Over 60% of the contributions from emissions of primary inorganic PM_2.5, POA, and SO₂ to long-term mortality in Beijing are attributed to local emissions. For NH₃ and NMVOC+IVOC, local emissions account for a smaller fraction, i.e., 50% and one third, respectively. When emissions from local and nonlocal emissions are controlled simultaneously, the overall sensitivity of mortality exceeds the arithmetic sum of the sensitivities to emissions from each single region, and the differences are more pronounced for larger reduction ratio and/or for joint control of multiple pollutants.

The findings from this study are important for the development and optimization of health-oriented air pollution control policies in BTH and its surrounding areas. First, a sharp reduction in emissions of primary PM_2.5 is suggested considering that PM_2.5-related mortality is most sensitive to it among all pollutants and that the sensitivity increases with reduction ratio.

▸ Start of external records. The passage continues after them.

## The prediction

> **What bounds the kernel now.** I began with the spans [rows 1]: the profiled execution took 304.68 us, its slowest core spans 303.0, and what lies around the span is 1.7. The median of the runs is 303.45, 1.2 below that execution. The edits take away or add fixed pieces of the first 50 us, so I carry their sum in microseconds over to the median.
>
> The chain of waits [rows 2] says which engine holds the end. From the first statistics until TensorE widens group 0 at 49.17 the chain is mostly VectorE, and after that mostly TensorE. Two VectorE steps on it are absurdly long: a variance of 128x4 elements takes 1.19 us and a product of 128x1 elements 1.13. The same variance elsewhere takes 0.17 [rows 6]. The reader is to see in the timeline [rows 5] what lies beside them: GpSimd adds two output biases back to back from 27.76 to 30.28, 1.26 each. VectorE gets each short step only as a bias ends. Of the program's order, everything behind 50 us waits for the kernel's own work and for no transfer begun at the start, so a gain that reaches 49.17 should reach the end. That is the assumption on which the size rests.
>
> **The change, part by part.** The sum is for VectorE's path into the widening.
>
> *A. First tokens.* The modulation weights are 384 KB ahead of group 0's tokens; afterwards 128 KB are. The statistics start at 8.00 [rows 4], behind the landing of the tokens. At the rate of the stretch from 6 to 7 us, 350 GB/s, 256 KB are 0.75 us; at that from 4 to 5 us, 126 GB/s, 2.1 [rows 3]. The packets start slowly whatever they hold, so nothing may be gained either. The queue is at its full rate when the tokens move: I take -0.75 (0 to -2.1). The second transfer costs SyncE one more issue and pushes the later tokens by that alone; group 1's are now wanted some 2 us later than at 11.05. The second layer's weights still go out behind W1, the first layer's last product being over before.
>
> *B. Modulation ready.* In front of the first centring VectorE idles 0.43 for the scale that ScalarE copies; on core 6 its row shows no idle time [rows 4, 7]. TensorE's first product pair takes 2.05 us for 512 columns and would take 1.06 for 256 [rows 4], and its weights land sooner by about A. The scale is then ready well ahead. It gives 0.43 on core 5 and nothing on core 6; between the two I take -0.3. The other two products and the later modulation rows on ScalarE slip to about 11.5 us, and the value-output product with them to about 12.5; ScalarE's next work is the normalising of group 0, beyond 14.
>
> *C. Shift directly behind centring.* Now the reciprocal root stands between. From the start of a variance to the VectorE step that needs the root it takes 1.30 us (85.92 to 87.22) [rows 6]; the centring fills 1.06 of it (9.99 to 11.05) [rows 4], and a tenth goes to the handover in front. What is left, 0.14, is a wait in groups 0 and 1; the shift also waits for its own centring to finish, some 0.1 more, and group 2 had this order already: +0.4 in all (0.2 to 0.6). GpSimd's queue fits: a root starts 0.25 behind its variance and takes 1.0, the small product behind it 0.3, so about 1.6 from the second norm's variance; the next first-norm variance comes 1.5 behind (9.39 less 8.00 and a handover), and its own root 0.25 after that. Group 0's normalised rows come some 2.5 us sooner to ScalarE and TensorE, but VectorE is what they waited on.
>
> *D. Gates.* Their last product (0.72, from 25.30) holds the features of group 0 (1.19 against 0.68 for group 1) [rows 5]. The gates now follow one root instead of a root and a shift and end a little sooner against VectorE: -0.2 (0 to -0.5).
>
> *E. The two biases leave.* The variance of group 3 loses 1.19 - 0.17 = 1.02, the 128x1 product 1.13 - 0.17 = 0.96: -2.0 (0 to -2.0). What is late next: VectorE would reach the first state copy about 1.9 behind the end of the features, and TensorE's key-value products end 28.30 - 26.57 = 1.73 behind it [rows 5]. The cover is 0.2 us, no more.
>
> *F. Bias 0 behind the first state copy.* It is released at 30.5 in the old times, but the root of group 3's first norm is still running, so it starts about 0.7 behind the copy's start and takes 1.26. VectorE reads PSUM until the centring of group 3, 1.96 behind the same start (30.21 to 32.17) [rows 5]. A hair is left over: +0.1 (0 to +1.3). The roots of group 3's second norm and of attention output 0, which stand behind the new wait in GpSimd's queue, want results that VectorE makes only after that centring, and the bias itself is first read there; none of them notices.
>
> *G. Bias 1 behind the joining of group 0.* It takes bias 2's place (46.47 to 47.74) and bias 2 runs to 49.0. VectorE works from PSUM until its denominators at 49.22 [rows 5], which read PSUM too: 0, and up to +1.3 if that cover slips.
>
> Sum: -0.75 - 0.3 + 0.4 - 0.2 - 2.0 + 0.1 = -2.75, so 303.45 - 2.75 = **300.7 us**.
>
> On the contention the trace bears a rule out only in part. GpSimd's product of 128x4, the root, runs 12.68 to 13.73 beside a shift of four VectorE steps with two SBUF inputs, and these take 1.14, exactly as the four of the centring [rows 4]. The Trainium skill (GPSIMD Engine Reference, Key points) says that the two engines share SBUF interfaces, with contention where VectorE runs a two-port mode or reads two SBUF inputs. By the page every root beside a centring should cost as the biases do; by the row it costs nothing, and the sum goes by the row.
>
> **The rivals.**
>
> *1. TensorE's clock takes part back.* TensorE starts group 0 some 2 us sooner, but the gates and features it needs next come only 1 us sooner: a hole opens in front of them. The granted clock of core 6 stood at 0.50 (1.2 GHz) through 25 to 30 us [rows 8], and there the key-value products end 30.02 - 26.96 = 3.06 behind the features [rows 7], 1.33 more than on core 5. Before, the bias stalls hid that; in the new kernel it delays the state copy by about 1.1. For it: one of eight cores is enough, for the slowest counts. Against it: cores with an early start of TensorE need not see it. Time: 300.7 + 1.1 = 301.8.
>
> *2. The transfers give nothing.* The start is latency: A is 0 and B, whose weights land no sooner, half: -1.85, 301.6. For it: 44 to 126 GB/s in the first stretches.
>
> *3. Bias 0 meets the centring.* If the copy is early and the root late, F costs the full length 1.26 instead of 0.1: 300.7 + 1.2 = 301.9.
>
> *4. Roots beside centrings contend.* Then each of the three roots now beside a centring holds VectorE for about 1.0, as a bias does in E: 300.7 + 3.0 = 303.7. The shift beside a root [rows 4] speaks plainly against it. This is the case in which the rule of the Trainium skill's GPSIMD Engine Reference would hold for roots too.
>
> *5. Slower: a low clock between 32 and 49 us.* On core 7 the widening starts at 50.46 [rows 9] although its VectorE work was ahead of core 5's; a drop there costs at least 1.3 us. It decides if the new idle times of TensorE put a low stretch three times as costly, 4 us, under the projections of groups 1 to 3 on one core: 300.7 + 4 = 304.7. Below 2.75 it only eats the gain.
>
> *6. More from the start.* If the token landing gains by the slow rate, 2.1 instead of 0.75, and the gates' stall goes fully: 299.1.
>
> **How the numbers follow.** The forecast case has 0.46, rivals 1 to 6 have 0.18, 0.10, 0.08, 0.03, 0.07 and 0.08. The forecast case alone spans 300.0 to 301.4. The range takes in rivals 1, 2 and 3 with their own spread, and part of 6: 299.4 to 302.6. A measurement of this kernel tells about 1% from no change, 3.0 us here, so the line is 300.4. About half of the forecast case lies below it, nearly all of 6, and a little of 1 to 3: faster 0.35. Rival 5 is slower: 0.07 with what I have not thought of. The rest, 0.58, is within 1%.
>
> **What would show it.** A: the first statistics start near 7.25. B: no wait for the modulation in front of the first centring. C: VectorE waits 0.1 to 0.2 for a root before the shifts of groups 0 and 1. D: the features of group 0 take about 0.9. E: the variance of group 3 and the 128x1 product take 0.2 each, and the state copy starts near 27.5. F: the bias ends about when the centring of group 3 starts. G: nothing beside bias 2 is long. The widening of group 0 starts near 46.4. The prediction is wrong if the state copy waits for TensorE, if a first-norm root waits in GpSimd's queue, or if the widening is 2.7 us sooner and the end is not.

A particular focus shall be placed on primary PM_2.5 emissions from residential and commercial sectors in winter, which have been largely neglected in China’s control policies until recently. Second, stringent control policies should be implemented for NO_x and NH₃ emissions in the BTH region in view of their increasing sensitivities with reduction ratio. For NO_x, joint controls over a larger region beyond BTH are necessary in order to avoid possible side effects. Finally, multi-pollutant, multi-sector and regional collaboration control strategies are recommended wherever possible, because the sensitivity of long-term mortality to the joint emission controls are substantially larger than the sum of sensitivities to controls of individual pollutants or regions.